Problem details => Nothing in the data should be altered when it is repeated in full.

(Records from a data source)

_ _ _ _

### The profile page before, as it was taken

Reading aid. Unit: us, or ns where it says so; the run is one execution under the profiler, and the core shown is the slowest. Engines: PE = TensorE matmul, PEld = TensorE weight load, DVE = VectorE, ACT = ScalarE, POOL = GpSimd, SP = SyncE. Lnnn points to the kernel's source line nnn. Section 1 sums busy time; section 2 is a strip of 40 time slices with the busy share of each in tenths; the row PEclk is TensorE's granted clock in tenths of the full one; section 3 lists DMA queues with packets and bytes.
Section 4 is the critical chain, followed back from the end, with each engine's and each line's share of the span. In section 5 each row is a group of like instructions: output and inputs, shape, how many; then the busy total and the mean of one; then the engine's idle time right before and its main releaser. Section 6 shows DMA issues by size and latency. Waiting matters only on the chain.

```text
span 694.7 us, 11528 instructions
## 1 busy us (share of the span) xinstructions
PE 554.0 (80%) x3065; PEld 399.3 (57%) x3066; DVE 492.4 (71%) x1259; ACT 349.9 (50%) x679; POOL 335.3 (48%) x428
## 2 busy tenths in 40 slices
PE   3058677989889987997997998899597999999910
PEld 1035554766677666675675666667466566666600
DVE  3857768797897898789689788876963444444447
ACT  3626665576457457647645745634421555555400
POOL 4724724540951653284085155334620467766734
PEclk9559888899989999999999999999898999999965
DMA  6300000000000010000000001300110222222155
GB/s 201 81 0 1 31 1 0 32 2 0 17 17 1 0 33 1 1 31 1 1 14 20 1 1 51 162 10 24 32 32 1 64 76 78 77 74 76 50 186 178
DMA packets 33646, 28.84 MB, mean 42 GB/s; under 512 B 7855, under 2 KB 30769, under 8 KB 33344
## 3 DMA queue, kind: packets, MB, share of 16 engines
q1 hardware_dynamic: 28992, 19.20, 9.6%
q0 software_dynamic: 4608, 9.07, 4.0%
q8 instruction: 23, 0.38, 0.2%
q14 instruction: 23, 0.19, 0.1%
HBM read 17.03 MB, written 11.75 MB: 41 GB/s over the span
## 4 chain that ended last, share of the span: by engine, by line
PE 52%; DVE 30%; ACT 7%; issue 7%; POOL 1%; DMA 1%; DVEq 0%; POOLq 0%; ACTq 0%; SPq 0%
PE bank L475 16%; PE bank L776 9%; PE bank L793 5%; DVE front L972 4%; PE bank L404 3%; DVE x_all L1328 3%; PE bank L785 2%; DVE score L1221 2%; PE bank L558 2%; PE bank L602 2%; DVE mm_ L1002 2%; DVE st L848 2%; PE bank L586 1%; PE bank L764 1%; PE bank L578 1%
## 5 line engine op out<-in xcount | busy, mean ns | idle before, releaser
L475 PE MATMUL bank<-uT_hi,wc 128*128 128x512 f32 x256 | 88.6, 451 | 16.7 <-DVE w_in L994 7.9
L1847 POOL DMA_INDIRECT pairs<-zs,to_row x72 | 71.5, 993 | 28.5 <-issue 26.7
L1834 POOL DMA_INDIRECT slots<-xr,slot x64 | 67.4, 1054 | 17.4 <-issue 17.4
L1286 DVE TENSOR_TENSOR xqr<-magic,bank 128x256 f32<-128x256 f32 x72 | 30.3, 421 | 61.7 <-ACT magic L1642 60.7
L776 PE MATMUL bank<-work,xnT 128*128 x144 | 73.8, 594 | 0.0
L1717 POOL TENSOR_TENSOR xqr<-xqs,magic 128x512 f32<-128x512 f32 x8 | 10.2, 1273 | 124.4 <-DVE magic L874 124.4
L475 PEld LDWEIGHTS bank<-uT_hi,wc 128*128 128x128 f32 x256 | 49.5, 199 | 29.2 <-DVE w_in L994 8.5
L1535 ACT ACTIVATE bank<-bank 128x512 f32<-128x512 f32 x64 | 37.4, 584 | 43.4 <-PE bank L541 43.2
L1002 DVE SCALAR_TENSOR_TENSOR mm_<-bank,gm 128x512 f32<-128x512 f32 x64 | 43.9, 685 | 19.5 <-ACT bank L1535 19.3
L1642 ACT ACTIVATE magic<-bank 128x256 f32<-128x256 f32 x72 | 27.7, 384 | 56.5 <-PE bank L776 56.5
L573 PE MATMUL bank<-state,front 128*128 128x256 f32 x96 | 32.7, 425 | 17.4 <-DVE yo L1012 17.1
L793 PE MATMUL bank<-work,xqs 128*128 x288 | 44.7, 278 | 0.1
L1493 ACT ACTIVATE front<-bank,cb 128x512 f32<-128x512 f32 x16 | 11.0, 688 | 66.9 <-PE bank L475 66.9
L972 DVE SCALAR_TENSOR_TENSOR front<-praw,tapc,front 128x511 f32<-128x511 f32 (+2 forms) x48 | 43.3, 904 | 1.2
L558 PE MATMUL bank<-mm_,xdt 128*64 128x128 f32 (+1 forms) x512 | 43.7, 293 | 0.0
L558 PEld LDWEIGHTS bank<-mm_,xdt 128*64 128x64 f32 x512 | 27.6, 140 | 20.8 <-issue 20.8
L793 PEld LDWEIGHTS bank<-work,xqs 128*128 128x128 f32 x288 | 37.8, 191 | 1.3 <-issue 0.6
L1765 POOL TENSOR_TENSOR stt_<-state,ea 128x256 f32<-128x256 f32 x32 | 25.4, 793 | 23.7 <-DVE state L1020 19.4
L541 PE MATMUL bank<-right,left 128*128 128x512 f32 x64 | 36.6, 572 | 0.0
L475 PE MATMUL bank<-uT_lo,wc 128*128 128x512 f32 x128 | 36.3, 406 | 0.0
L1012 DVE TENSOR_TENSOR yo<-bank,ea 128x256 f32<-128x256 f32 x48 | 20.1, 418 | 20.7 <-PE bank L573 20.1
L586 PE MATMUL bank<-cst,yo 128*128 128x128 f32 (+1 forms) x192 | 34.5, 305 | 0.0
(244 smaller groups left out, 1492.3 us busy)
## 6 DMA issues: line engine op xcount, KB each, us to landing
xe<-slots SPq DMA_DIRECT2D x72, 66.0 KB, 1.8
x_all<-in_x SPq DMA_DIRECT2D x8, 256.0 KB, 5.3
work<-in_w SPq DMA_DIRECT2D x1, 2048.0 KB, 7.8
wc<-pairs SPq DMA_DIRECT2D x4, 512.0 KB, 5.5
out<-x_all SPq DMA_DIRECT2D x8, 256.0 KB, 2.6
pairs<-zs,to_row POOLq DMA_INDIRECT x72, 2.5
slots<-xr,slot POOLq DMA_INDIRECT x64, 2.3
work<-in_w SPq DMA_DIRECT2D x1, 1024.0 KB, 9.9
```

_ _ _ _

Your solution =>
### The profile page before, as it was taken

Reading aid. Unit: us, or ns where it says so; the run is one execution under the profiler, and the core shown is the slowest. Engines: PE = TensorE matmul, PEld = TensorE weight load, DVE = VectorE, ACT = ScalarE, POOL = GpSimd, SP = SyncE. Lnnn points to the kernel's source line nnn. Section 1 sums busy time; section 2 is a strip of 40 time slices with the busy share of each in tenths; the row PEclk is TensorE's granted clock in tenths of the full one; section 3 lists DMA queues with packets and bytes.
Section 4 is the critical chain, followed back from the end, with each engine's and each line's share of the span. In section 5 each row is a group of like instructions: output and inputs, shape, how many; then the busy total and the mean of one; then the engine's idle time right before and its main releaser. Section 6 shows DMA issues by size and latency. Waiting matters only on the chain.

```text
span 694.7 us, 11528 instructions
## 1 busy us (share of the span) xinstructions
PE 554.0 (80%) x3065; PEld 399.3 (57%) x3066; DVE 492.4 (71%) x1259; ACT 349.9 (50%) x679; POOL 335.3 (48%) x428
## 2 busy tenths in 40 slices
PE   3058677989889987997997998899597999999910
PEld 1035554766677666675675666667466566666600
DVE  3857768797897898789689788876963444444447
ACT  3626665576457457647645745634421555555400
POOL 4724724540951653284085155334620467766734
PEclk9559888899989999999999999999898999999965
DMA  6300000000000010000000001300110222222155
GB/s 201 81 0 1 31 1 0 32 2 0 17 17 1 0 33 1 1 31 1 1 14 20 1 1 51 162 10 24 32 32 1 64 76 78 77 74 76 50 186 178
DMA packets 33646, 28.84 MB, mean 42 GB/s; under 512 B 7855, under 2 KB 30769, under 8 KB 33344
## 3 DMA queue, kind: packets, MB, share of 16 engines
q1 hardware_dynamic: 28992, 19.20, 9.6%
q0 software_dynamic: 4608, 9.07, 4.0%
q8 instruction: 23, 0.38, 0.2%
q14 instruction: 23, 0.19, 0.1%
HBM read 17.03 MB, written 11.75 MB: 41 GB/s over the span
## 4 chain that ended last, share of the span: by engine, by line
PE 52%; DVE 30%; ACT 7%; issue 7%; POOL 1%; DMA 1%; DVEq 0%; POOLq 0%; ACTq 0%; SPq 0%
PE bank L475 16%; PE bank L776 9%; PE bank L793 5%; DVE front L972 4%; PE bank L404 3%; DVE x_all L1328 3%; PE bank L785 2%; DVE score L1221 2%; PE bank L558 2%; PE bank L602 2%; DVE mm_ L1002 2%; DVE st L848 2%; PE bank L586 1%; PE bank L764 1%; PE bank L578 1%
## 5 line engine op out<-in xcount | busy, mean ns | idle before, releaser
L475 PE MATMUL bank<-uT_hi,wc 128*128 128x512 f32 x256 | 88.6, 451 | 16.7 <-DVE w_in L994 7.9
L1847 POOL DMA_INDIRECT pairs<-zs,to_row x72 | 71.5, 993 | 28.5 <-issue 26.7
L1834 POOL DMA_INDIRECT slots<-xr,slot x64 | 67.4, 1054 | 17.4 <-issue 17.4
L1286 DVE TENSOR_TENSOR xqr<-magic,bank 128x256 f32<-128x256 f32 x72 | 30.3, 421 | 61.7 <-ACT magic L1642 60.7
L776 PE MATMUL bank<-work,xnT 128*128 x144 | 73.8, 594 | 0.0
L1717 POOL TENSOR_TENSOR xqr<-xqs,magic 128x512 f32<-128x512 f32 x8 | 10.2, 1273 | 124.4 <-DVE magic L874 124.4
L475 PEld LDWEIGHTS bank<-uT_hi,wc 128*128 128x128 f32 x256 | 49.5, 199 | 29.2 <-DVE w_in L994 8.5
L1535 ACT ACTIVATE bank<-bank 128x512 f32<-128x512 f32 x64 | 37.4, 584 | 43.4 <-PE bank L541 43.2
L1002 DVE SCALAR_TENSOR_TENSOR mm_<-bank,gm 128x512 f32<-128x512 f32 x64 | 43.9, 685 | 19.5 <-ACT bank L1535 19.3
L1642 ACT ACTIVATE magic<-bank 128x256 f32<-128x256 f32 x72 | 27.7, 384 | 56.5 <-PE bank L776 56.5
L573 PE MATMUL bank<-state,front 128*128 128x256 f32 x96 | 32.7, 425 | 17.4 <-DVE yo L1012 17.1
L793 PE MATMUL bank<-work,xqs 128*128 x288 | 44.7, 278 | 0.1
L1493 ACT ACTIVATE front<-bank,cb 128x512 f32<-128x512 f32 x16 | 11.0, 688 | 66.9 <-PE bank L475 66.9
L972 DVE SCALAR_TENSOR_TENSOR front<-praw,tapc,front 128x511 f32<-128x511 f32 (+2 forms) x48 | 43.3, 904 | 1.2
L558 PE MATMUL bank<-mm_,xdt 128*64 128x128 f32 (+1 forms) x512 | 43.7, 293 | 0.0
L558 PEld LDWEIGHTS bank<-mm_,xdt 128*64 128x64 f32 x512 | 27.6, 140 | 20.8 <-issue 20.8
L793 PEld LDWEIGHTS bank<-work,xqs 128*128 128x128 f32 x288 | 37.8, 191 | 1.3 <-issue 0.6
L1765 POOL TENSOR_TENSOR stt_<-state,ea 128x256 f32<-128x256 f32 x32 | 25.4, 793 | 23.7 <-DVE state L1020 19.4
L541 PE MATMUL bank<-right,left 128*128 128x512 f32 x64 | 36.6, 572 | 0.0
L475 PE MATMUL bank<-uT_lo,wc 128*128 128x512 f32 x128 | 36.3, 406 | 0.0
L1012 DVE TENSOR_TENSOR yo<-bank,ea 128x256 f32<-128x256 f32 x48 | 20.1, 418 | 20.7 <-PE bank L573 20.1
L586 PE MATMUL bank<-cst,yo 128*128 128x128 f32 (+1 forms) x192 | 34.5, 305 | 0.0
(244 smaller groups left out, 1492.3 us busy)
## 6 DMA issues: line engine op xcount, KB each, us to landing
xe<-slots SPq DMA_DIRECT2D x72, 66.0 KB, 1.8
x_all<-in_x SPq DMA_DIRECT2D x8, 256.0 KB, 5.3
work<-in_w SPq DMA_DIRECT2D x1, 2048.0 KB, 7.8
wc<-pairs SPq DMA_DIRECT2D x4, 512.0 KB, 5.5
out<-x_all SPq DMA_DIRECT2D x8, 256.0 KB, 2.6
pairs<-zs,to_row POOLq DMA_INDIRECT x72, 2.5
slots<-xr,slot POOLq DMA_INDIRECT x64, 2.3
work<-in_w SPq DMA_DIRECT2D x1, 1024.0 KB, 9.9
```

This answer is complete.